J’y ai pensé juste hier.
Sur un bord de Loire, allongée dans l’herbe, au repos d’un jeudi d’Ascension qui L’élève, j’ai tourné la tête.

 

Du ras de mes pâquerettes, Son Église m’est apparue, à ma hauteur. J’ai souri en attrapant l’instant.
Pas plus haute. Pas plus grande. Juste là.
Comme Lui.
À bâtir à hauteur de nos vies.

Dix minutes à peine

J’ai retrouvé ma petite route familière.
Celle de dix minutes à peine, à travers la campagne d’un matin qui se réveille, qui déjà espère la douceur d’un jour, qui vallonne mes pensées de la maison au collège. 
Dix minutes à peine de bois, de champs, de quelques fermes.
Dix minutes à peine de bourgeons, de fleurs déjà, d’un printemps qui s’installe.
Dix minutes à peine de musique parfois, d’une chanson que j’aime, de silence souvent.
Dix minutes à peine de quelques nuages, d’une trouée de ciel bleu, d’un rayon de soleil en clin Dieu.
Dix minutes à peine d’une petite prière qui roule.

Pour ma collègue amie qui se bat toujours sur son lit d’hôpital,
pour ce temps qui nous éprouve, nous bouscule et et nous blesse,
pour notre joyeuse équipée de profs une fois de plus embarquée,
pour nos élèves qui vont presque tous revenir mais comment,
pour ma vie de prof qui sans s’être arrêtée sait qu’elle va mieux se retrouver.

Pour des sourires qu’on fera désormais avec nos yeux.
Pour ce bout de chemin qui reste à inventer avant l’été de cette vraiment drôle de manière.

Dix minutes à peine de ma petite route familière. 
Et au retour d’hier, je me suis encore dit qu’elle ressemblait beaucoup à mes chemins de prières
à tracer ma route en regardant les couleurs du temps.
Toujours les mêmes et jamais vraiment. 

Garder le joli

C’est souvent comme ça.
Je sais garder le joli.

D’un roman mal fichu, je me souviens pourtant de ce passage que j’aurais bien aimé écrire.
D’un film monté de travers, je me rappelle quand même le superbe jeu du rôle secondaire.
D’une classe difficile dont on sort épuisée, j’aime malgré tout leurs mots de fin d’année, ceux qui feraient presque pleurer
D’une réunion barbante qui tourne en rond, j’aime raconter le bon mot qui m’a fait sourire.
Du plus rude de ma vie, je me souviens que c’est ce rude qui m’a appris à tant vouloir le doux.

C’est comme ça.
Quand je veux la colère, quand je désire la revanche, quand j’espère la rancune, je ne tiens jamais la route bien longtemps.
Je n’oublie pas mais les gris s’effacent.
Parfois ça peut paraître tiède.
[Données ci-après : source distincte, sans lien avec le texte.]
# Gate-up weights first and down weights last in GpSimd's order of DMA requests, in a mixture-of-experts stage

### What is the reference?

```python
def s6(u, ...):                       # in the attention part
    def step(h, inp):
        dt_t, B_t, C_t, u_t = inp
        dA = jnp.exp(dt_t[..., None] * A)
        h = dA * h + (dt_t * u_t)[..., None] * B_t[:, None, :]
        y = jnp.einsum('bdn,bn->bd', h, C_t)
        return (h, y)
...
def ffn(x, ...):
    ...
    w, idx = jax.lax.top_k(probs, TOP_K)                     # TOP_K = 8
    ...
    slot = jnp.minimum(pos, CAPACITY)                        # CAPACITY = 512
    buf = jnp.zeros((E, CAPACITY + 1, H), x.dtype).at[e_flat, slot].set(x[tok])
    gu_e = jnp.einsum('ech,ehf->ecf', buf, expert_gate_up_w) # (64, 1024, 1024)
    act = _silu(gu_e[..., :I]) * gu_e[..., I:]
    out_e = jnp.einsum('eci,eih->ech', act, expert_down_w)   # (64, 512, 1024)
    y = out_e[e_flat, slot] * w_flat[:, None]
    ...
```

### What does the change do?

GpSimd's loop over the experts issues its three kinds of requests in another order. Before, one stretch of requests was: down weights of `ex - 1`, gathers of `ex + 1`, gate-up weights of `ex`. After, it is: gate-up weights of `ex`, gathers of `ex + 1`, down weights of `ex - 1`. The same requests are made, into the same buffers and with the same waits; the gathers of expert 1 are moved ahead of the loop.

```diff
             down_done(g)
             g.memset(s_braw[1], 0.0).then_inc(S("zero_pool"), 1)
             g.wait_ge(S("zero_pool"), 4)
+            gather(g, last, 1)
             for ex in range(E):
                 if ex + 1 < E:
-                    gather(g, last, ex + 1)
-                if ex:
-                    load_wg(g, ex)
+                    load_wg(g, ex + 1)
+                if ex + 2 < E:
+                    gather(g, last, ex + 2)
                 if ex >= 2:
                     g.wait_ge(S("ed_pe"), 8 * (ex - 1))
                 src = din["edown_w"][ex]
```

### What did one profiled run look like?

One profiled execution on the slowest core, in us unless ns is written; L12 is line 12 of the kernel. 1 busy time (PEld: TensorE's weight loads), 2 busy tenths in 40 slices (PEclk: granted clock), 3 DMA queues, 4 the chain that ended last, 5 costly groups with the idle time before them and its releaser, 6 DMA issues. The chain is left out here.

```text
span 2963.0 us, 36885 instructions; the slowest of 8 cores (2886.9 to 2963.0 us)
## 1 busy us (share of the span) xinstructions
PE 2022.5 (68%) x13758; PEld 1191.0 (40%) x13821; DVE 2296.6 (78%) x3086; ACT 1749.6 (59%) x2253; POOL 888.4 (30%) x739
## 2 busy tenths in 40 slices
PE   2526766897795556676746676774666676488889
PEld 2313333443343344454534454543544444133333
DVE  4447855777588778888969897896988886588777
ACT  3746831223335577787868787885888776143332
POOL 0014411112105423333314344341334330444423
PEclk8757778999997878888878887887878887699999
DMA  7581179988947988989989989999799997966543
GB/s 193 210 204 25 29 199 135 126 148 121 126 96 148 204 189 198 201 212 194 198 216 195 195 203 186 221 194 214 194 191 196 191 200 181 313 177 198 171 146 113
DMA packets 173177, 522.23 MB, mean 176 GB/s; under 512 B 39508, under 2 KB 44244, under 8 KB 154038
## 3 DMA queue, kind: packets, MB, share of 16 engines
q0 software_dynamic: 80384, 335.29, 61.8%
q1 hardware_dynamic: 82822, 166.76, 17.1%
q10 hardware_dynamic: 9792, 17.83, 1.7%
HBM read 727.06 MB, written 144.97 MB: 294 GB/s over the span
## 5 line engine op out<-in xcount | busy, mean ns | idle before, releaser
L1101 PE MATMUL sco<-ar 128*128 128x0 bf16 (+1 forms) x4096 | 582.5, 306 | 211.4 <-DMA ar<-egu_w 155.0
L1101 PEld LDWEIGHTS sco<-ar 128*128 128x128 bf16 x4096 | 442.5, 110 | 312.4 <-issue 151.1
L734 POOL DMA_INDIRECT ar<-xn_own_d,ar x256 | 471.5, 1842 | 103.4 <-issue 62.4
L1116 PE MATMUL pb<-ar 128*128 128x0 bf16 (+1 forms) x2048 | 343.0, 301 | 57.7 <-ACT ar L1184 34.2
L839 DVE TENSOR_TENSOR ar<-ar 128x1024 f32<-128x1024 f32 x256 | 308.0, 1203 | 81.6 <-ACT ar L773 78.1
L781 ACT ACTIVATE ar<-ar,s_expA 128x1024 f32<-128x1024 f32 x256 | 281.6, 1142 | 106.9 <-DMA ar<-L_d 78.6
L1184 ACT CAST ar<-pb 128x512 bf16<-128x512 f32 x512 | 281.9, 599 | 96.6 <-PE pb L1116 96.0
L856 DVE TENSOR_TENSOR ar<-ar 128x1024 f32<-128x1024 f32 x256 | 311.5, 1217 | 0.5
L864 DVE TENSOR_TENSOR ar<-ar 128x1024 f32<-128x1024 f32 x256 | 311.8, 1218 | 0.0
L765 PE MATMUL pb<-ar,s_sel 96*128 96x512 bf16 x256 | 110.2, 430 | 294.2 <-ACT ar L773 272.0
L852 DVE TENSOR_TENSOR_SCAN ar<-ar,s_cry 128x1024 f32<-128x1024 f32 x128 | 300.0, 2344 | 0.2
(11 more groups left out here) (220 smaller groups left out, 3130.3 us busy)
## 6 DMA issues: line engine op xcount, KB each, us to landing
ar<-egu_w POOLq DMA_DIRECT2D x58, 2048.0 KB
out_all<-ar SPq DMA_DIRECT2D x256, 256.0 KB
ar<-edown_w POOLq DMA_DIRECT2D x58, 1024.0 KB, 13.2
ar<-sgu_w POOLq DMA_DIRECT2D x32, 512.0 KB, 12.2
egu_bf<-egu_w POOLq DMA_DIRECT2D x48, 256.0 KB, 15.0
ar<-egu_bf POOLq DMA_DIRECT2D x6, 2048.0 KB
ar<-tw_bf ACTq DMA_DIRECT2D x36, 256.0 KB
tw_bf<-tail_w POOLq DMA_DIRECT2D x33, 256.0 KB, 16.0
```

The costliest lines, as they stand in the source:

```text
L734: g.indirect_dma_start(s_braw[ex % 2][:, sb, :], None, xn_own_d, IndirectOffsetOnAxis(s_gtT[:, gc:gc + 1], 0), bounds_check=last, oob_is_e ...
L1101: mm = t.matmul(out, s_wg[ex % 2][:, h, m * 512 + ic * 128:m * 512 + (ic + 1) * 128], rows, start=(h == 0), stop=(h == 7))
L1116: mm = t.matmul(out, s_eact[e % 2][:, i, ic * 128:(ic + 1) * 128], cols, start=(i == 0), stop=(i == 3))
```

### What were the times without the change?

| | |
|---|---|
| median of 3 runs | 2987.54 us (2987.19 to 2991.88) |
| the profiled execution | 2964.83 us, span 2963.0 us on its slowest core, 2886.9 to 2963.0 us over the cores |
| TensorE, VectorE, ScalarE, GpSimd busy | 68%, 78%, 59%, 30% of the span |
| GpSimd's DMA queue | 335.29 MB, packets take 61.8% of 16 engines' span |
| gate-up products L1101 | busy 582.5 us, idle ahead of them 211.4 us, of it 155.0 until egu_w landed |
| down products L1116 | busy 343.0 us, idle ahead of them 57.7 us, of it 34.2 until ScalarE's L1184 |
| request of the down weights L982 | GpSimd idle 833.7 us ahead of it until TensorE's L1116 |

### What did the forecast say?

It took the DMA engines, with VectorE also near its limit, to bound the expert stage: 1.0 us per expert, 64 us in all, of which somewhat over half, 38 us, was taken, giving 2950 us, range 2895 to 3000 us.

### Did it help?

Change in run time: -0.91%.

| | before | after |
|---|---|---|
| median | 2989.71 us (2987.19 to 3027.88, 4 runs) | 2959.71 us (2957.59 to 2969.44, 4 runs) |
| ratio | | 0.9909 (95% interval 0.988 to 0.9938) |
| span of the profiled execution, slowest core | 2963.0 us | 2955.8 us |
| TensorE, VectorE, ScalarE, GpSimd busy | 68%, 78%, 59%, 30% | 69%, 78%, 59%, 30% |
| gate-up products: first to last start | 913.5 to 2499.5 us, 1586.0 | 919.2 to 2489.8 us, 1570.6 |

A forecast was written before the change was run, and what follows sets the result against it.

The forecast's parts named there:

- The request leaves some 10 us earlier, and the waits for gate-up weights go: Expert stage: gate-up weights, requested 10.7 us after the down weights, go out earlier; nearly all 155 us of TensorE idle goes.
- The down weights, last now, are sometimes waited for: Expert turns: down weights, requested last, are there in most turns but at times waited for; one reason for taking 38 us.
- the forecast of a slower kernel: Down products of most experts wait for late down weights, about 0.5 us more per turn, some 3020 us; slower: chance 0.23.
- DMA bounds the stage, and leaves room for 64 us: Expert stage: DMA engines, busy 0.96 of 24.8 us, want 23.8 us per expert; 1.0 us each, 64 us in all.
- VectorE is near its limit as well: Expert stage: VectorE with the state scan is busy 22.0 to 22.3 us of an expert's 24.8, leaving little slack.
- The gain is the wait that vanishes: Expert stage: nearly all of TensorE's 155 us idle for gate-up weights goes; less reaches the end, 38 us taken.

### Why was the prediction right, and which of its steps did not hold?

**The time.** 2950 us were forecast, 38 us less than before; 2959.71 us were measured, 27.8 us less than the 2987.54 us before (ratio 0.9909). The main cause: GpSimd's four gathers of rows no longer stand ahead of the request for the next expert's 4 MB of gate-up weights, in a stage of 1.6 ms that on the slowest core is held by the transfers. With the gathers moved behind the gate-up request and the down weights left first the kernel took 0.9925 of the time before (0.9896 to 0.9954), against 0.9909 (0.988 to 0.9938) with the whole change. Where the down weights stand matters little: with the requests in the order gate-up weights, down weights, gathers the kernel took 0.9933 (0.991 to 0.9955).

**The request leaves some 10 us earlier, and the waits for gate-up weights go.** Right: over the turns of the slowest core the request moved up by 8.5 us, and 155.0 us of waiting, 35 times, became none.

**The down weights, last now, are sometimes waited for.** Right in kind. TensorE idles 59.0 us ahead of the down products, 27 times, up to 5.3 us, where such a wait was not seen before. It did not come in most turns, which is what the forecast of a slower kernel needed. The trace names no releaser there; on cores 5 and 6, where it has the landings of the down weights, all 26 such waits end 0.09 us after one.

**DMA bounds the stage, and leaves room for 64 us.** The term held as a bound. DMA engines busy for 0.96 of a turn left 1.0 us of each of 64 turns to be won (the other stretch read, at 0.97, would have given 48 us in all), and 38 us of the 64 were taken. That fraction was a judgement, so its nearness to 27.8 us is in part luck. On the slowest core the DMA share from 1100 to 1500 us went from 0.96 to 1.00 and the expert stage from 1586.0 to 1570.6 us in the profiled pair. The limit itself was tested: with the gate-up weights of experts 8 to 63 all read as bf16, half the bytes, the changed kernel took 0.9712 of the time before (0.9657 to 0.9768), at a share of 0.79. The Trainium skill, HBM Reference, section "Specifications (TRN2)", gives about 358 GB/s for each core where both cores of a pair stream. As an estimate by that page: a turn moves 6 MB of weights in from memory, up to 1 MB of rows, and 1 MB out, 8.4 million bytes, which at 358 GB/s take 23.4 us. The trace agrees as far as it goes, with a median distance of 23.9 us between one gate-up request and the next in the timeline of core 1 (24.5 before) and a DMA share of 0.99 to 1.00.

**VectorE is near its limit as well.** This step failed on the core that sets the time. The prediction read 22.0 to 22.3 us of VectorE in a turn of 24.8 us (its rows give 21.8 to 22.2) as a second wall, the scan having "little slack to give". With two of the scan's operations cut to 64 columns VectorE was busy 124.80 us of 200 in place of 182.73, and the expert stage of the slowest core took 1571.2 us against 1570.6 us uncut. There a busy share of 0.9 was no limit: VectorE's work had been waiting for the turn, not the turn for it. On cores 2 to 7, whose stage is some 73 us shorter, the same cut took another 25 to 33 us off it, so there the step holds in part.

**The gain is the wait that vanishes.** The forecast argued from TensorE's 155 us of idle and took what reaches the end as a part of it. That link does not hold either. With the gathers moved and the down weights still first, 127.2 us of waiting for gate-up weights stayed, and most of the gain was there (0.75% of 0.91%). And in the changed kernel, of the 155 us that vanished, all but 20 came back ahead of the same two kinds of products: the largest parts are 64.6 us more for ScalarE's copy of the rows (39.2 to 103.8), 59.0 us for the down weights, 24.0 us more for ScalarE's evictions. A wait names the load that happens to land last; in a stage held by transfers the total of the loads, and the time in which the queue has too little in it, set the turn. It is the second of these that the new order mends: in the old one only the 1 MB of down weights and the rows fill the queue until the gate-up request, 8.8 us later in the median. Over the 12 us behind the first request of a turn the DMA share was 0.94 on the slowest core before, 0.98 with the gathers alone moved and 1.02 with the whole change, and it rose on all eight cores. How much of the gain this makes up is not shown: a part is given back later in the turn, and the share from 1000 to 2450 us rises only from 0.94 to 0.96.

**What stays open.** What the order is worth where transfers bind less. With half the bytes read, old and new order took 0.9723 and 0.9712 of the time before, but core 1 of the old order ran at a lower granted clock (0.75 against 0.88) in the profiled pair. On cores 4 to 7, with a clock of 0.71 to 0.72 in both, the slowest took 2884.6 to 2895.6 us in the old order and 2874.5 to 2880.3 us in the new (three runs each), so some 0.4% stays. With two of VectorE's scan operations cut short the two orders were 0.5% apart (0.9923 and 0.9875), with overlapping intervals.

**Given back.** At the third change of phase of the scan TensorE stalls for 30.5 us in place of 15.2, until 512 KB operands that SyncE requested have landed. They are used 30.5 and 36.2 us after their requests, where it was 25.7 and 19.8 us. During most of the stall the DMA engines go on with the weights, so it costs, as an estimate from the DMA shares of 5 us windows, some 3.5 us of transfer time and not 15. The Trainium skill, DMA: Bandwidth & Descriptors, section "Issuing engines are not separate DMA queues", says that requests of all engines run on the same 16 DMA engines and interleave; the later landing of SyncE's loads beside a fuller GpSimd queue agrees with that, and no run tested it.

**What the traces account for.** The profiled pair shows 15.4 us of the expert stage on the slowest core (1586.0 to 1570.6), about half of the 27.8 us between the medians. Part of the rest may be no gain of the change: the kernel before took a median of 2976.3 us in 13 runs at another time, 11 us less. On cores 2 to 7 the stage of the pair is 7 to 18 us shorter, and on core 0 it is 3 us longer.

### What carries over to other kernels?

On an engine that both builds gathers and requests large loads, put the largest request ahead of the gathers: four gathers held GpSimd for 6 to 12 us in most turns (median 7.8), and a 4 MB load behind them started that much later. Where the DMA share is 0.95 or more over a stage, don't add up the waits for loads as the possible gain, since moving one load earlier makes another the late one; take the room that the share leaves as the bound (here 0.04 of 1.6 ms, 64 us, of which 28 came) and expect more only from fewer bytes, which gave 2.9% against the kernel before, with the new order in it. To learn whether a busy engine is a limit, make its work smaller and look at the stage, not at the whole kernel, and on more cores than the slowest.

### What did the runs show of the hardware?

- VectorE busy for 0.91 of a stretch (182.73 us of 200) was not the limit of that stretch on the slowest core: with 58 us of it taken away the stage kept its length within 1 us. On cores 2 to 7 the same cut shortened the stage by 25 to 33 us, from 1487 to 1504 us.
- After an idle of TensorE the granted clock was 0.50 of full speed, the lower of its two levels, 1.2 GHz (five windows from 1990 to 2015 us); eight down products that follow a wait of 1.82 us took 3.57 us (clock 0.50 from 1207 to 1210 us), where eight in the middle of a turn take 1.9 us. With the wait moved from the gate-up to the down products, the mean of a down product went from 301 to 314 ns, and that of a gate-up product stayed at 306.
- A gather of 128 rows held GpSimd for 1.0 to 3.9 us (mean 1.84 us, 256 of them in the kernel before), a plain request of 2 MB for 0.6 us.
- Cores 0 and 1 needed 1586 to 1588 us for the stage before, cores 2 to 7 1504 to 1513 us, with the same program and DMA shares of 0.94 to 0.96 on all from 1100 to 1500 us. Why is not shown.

C’est ne pas savoir ce qu’il faut de rebelle pour ne garder que le joli.

 

C’est comme ça.
Je ne sais garder que le joli.

 

Un peu plus de 50 jours, 8 semaines.
Je n’aime pas les bilans. Surtout quand rien n’est terminé. Mais je sais ce que je vais garder. Malgré tout.
Je n’oublierai rien du difficile des vies et des morts tout autour mais je le sais, le joli restera.
Et je vais garder
les heures à ne plus compter,
mes heures à leur écrire sur un clavier,
nos heures à nous parler dans un écran,
les heures à les entendre toujours rire,
mes heures à les lire encore et encore,
nos heures à faire de chaque repas un tour de fête,
les heures à demander si tout va bien,
mes heures à Te lire,
nos heures à Te prier.

 

Ce sera mon défi pour les demains à aimer.
Garder le joli.
Encore.

Au crayon qui s’efface

 

 

Mardi 12 mai – 9 h à 12 h: préparation de rentrée au collège.

 

J’ai eu envie de poser un joli coup de fluo sur l’info.
Drôle de rentrée de mai.
Mais tout est au conditionnel même que j’ai préféré écrire l’info au crayon qui s’efface.
J’ai pourtant envie de l’illuminer.

 

Bien sûr c’est compliqué, inédit, inquiétant.
Mais, dans mon petit collège à la campagne, au milieu d’un village quasiment épargné, au cœur d’un département et d’une région peu touchés par le virus, l’idée que nos plus jeunes élèves puissent reprendre un peu pied dans un collège où ils se trouvent plutôt bien, ça aussi, ça fait du bien:  à eux, ils l’écrivent; à leurs parents, qui pour la plupart nous redisent leur confiance; à nous, qui avons envie d’être là.
Bien sûr ce ne sera pas la classe habituelle. Bien sûr la récré se vivra sans parties de foot endiablées, sans insouciance, sans bagarres aussi. Bien sûr l’odeur des désinfectants gommera celles de nos peintures, de la cuisine de Gaëtan et même du café de la salle des profs.
Bien sûr.
Tout semble vouloir recommencer mais en pointillés, au conditionnel, en crayons qui s’effacent.
Et l’agenda si carré, si sûr, si organisé d’habitude prend des allures étranges de rondeurs, de peut-être, de on verra bien.

 

Et ce matin, je Te relis encore.
Je me demande parfois si mon chemin près de Toi, avec Toi n’est pas, lui aussi, davantage un chemin au crayon qui s’efface. Non pas avec l’oubli des ratés, non. Mais avec ces pointillés, ces peut-être, ces absences de certitudes qui pourtant, bizarrement, sont celles qui me font avancer. 
Le chemin n’est pas droit et bien tracé, je le sais trop bien. Mais n’empêche. Sur le fil d’un crayon qui s’efface, il y a toujours cette envie de poser un joli coup de fluo. Et de continuer.
Comme pour illuminer mes peut-être d’un Tu es là.
Toujours.

 

De nos corps et du Sien

On s’appelle, on se textote, on roule, on marche. On se rappelle, on se retextote, on roule encore, on marche encore. En boucle. Je ne sais où. Et on ne se retrouve pas. On tourne encore, on n’y arrive pas. En vrai.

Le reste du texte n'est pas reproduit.